What you will do » Your answer should be every line of the entries that has the string "scalar" in it.

Given data »
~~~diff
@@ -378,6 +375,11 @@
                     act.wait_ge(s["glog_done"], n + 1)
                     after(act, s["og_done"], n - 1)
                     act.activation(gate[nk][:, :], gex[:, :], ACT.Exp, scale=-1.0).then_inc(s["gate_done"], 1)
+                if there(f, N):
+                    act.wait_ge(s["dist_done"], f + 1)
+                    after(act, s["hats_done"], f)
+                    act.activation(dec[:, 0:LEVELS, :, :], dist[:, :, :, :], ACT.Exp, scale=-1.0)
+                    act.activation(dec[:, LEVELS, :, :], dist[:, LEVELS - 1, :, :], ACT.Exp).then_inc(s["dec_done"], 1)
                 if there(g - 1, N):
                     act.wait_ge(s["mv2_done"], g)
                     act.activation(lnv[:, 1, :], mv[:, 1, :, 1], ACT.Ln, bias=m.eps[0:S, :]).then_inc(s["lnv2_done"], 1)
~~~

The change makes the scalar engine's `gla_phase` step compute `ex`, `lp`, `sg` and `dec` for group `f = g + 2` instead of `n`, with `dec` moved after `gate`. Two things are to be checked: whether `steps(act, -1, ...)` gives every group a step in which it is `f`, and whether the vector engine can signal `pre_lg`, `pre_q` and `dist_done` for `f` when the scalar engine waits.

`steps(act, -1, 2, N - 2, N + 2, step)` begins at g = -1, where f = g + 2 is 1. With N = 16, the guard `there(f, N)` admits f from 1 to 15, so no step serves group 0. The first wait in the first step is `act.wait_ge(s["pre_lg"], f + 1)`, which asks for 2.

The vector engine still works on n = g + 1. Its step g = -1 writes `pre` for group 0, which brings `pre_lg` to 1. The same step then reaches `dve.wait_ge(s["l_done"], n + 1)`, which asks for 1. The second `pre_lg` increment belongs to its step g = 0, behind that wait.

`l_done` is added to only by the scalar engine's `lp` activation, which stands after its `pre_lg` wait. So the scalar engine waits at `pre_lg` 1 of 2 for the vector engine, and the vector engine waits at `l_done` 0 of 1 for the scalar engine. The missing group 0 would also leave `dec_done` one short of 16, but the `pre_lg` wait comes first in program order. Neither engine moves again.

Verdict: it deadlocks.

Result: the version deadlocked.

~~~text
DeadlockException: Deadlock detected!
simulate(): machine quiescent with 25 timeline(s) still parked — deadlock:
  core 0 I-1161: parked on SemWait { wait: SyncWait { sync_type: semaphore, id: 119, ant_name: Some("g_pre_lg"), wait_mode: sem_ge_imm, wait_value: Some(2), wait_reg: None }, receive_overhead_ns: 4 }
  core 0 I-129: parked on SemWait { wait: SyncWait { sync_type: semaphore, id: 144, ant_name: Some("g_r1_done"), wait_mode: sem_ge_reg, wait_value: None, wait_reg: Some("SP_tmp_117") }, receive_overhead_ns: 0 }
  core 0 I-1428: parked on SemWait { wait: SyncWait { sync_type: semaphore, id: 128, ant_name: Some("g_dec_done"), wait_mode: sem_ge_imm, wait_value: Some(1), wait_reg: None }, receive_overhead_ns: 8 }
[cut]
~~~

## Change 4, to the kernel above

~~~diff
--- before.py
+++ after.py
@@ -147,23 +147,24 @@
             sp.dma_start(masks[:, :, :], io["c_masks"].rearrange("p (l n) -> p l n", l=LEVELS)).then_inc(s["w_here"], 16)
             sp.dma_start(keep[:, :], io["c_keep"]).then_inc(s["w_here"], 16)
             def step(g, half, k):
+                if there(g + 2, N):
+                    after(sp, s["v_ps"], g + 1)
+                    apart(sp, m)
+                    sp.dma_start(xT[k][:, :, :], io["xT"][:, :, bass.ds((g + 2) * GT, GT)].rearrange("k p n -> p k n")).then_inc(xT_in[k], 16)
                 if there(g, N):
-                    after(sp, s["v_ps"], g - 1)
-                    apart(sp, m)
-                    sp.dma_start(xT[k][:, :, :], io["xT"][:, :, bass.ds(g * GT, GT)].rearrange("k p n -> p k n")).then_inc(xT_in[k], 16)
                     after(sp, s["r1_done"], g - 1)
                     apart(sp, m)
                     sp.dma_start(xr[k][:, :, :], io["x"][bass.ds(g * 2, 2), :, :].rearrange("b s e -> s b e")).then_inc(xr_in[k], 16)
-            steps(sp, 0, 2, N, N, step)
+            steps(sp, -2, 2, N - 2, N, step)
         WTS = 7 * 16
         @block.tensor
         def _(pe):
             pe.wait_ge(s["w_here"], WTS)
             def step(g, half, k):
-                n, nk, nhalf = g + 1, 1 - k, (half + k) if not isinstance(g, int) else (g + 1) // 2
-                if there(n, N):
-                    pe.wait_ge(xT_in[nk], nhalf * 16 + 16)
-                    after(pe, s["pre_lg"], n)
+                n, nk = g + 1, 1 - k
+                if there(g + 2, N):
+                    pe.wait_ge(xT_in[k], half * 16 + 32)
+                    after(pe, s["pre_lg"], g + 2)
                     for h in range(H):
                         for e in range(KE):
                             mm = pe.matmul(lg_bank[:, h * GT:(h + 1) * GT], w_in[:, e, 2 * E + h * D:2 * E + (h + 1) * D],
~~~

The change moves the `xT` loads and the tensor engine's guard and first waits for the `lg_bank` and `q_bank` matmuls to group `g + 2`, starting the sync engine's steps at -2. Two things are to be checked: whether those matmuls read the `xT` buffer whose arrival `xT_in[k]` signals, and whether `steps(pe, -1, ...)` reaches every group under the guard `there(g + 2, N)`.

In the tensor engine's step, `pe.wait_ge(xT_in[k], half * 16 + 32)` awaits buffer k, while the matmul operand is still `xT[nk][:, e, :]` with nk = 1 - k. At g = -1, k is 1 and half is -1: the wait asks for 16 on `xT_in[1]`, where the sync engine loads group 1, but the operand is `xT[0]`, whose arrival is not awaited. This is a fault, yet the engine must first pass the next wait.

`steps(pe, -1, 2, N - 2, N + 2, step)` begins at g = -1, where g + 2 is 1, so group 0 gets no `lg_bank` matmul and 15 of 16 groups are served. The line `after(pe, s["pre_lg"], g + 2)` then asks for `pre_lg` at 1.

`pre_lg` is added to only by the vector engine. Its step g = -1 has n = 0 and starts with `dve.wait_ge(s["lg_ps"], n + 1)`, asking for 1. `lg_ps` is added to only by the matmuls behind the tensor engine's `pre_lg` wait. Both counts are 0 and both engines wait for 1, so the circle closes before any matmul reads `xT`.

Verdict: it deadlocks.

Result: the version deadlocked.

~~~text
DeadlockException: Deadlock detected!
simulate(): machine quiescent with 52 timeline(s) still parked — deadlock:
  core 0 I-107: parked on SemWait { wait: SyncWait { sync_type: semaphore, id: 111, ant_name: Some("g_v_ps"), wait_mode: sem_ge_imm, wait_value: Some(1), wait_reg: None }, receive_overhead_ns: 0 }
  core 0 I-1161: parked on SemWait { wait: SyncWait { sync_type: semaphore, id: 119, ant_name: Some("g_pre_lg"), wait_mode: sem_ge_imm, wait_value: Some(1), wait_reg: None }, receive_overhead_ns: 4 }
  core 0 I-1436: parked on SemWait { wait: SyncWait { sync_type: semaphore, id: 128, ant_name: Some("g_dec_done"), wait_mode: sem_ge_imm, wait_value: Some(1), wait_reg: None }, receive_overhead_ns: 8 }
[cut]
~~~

Solution for this problem »
The change makes the scalar engine's `gla_phase` step compute `ex`, `lp`, `sg` and `dec` for group `f = g + 2` instead of `n`, with `dec` moved after `gate`. Two things are to be checked: whether `steps(act, -1, ...)` gives every group a step in which it is `f`, and whether the vector engine can signal `pre_lg`, `pre_q` and `dist_done` for `f` when the scalar engine waits.
`l_done` is added to only by the scalar engine's `lp` activation, which stands after its `pre_lg` wait. So the scalar engine waits at `pre_lg` 1 of 2 for the vector engine, and the vector engine waits at `l_done` 0 of 1 for the scalar engine. The missing group 0 would also leave `dec_done` one short of 16, but the `pre_lg` wait comes first in program order. Neither engine moves again.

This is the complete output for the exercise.